I Don't Wonder At It; For
The Old Dutch Families ARE GENTLEFOLKS Of The Good Dull Old School,
And The English Colonists Can Scarcely Suit Them.
In the few
instances in which I have succeeded in thawing a Dutchman, I have
found him wonderfully good-natured; and the different manner in
which I was greeted when in company with the young doctor showed
the feeling at once.
The dirt of a Dutch house is not to be
conceived. I have had sights in bedrooms in very respectable
houses which I dare not describe. The coloured people are just as
clean.

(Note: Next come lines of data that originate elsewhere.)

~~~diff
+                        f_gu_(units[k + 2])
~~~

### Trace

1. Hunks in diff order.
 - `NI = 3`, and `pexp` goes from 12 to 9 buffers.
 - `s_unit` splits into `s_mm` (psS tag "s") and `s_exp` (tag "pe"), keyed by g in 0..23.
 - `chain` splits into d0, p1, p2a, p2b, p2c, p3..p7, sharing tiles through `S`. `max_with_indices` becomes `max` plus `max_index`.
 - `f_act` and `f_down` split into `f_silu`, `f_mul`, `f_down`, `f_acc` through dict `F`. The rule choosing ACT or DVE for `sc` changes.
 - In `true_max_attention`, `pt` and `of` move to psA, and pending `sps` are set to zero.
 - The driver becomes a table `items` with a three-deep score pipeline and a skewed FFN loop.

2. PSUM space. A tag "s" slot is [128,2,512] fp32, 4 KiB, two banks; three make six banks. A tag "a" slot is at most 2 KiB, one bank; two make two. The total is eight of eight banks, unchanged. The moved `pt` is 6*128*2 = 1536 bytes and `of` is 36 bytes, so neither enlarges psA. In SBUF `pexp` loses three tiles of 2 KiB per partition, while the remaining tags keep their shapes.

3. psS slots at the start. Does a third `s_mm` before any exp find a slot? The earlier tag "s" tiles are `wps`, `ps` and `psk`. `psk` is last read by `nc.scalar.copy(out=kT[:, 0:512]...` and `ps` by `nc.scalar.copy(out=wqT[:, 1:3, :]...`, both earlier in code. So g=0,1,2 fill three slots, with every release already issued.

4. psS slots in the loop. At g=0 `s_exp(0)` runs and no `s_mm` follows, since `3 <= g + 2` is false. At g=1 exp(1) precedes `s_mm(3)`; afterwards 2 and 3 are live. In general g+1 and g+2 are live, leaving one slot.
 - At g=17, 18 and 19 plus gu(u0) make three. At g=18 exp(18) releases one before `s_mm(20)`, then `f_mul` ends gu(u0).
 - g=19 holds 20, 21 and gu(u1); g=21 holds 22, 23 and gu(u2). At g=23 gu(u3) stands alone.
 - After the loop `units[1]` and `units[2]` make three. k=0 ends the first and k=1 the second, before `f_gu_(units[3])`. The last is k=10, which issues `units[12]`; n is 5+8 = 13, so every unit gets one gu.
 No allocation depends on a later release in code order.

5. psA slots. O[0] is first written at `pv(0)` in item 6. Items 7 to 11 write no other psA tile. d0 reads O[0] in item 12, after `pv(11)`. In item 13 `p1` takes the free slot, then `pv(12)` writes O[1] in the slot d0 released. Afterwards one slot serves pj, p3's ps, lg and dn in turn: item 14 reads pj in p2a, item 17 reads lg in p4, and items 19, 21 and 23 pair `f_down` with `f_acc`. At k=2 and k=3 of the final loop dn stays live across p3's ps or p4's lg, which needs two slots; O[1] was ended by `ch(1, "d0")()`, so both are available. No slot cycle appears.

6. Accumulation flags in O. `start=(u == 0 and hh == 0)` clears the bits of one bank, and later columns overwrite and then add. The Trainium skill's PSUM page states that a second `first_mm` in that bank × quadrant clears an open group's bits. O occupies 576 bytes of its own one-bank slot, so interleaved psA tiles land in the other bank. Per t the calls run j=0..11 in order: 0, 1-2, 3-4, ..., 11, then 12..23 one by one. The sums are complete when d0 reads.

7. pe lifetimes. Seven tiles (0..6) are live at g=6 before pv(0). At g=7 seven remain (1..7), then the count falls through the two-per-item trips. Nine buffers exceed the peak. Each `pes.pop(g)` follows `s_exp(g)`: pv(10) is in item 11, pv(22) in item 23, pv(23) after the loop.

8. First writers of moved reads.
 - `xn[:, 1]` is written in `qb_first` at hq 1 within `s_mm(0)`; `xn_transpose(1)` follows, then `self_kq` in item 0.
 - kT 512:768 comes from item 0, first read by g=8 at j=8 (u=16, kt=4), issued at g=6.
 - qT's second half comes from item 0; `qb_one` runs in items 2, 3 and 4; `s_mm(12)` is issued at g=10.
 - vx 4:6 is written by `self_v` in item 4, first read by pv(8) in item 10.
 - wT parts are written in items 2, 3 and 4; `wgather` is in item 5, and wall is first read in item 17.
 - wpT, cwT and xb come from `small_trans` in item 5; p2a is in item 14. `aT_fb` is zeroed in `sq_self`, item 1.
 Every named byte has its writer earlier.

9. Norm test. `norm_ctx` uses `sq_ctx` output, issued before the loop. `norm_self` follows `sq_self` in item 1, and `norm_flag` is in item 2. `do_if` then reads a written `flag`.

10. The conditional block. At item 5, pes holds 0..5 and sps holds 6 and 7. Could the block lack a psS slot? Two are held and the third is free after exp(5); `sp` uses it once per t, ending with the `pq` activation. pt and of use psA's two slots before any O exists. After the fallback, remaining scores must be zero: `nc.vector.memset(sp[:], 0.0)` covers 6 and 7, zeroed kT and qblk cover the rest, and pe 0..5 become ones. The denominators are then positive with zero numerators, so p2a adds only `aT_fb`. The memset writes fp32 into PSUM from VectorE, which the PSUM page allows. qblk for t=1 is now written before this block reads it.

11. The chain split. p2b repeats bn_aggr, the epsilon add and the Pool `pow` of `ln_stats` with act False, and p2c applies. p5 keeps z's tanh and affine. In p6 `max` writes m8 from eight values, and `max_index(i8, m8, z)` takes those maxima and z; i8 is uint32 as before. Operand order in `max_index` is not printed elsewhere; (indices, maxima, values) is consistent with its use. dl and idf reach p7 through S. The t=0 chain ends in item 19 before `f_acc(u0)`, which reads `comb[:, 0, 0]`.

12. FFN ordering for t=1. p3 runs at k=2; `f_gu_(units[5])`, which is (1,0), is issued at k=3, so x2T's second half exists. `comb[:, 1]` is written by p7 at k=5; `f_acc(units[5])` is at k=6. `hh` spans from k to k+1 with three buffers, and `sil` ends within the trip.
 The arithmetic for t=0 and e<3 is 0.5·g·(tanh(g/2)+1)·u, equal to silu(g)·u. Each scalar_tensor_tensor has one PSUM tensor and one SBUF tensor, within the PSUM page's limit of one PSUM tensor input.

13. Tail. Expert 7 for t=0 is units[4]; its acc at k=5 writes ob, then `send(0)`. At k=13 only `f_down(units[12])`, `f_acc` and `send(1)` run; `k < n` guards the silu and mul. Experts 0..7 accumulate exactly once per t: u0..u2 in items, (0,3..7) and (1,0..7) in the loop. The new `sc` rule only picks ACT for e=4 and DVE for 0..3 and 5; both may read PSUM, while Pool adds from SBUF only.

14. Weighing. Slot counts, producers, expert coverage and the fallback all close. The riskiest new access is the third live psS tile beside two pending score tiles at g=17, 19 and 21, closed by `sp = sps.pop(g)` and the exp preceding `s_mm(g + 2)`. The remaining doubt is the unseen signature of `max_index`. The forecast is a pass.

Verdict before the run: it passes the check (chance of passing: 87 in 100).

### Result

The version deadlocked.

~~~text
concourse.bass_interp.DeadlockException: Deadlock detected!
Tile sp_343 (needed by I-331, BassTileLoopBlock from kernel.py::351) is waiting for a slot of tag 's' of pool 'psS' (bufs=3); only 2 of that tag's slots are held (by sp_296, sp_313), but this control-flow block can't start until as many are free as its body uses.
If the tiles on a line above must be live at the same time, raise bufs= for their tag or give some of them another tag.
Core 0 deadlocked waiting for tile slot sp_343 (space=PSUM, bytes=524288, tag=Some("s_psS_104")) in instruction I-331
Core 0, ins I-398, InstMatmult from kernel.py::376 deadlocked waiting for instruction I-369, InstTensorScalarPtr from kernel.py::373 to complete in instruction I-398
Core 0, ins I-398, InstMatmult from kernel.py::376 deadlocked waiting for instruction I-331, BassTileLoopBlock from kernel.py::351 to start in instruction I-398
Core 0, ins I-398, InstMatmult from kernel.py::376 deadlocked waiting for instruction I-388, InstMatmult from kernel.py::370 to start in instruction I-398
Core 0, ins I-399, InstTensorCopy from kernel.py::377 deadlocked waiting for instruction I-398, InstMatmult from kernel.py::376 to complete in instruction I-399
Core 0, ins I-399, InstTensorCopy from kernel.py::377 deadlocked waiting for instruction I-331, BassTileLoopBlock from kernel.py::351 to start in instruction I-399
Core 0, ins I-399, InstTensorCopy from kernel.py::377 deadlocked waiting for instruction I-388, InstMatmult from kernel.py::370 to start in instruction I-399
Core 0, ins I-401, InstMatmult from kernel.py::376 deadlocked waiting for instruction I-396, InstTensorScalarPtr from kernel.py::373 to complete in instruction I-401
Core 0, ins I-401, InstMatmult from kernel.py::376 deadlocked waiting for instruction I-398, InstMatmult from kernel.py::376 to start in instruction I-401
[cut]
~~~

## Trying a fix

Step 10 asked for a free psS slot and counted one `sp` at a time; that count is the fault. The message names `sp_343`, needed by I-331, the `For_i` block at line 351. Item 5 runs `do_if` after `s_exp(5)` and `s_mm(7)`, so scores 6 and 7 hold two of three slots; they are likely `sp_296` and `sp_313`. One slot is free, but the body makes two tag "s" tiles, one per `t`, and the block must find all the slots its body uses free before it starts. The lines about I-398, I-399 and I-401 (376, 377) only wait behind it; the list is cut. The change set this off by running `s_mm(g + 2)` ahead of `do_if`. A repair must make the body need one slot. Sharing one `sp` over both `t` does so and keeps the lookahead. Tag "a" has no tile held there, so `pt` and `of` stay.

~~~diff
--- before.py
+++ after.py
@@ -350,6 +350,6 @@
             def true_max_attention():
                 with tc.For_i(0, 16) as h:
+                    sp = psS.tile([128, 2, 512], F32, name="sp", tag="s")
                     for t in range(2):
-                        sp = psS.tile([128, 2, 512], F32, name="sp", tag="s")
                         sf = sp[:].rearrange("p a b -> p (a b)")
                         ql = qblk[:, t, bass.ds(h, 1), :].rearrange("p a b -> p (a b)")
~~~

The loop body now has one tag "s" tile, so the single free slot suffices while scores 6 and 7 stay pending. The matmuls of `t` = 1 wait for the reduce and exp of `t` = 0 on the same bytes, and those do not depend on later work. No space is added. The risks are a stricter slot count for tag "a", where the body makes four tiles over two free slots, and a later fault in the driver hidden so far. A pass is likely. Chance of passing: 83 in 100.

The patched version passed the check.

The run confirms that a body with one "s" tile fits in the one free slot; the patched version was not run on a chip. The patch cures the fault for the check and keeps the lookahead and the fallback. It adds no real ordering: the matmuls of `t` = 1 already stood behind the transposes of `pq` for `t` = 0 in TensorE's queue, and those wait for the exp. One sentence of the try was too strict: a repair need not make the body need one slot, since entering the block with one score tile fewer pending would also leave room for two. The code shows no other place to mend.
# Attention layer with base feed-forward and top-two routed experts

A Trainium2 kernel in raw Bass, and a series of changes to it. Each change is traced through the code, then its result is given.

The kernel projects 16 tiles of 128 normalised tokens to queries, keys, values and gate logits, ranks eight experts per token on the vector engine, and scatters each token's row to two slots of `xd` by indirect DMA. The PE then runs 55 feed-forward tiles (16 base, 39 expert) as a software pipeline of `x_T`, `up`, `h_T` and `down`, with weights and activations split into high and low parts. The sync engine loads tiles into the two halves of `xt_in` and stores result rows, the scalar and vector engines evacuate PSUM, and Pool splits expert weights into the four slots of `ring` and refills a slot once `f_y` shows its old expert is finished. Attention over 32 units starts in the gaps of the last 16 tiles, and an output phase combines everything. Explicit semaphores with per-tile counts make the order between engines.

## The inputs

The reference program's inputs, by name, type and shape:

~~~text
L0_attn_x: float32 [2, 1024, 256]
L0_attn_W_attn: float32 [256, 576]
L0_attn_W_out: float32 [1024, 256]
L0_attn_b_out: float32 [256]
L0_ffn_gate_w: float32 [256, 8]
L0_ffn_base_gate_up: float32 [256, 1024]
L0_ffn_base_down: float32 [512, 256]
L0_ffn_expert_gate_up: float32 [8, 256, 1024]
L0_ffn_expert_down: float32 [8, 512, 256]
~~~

The young doctor (who is much Anglicised) tells me that, in
illness, he has to break the windows in the farmhouses - they are
built not to open! The boers are below the English in manners and
intelligence, and hate them for their 'go-ahead' ways, though THEY
seem slow enough to me. As to drink, I fancy it is six of one and
half a dozen of the other; but the English are more given to
eternal drams, and the Dutch to solemn drinking bouts. I can't
understand either, in this climate, which is so stimulating, that I
more often drink ginger-beer or water than wine - a bottle of sherry
lasted me a fortnight, though I was ordered to drink it; somehow, I
had no mind to it.
27th. - The cart could not be got till the day before yesterday, and
yesterday Mrs. D- arrived in it with two new Irish maids; it saved
her 3l., and I must have paid equally.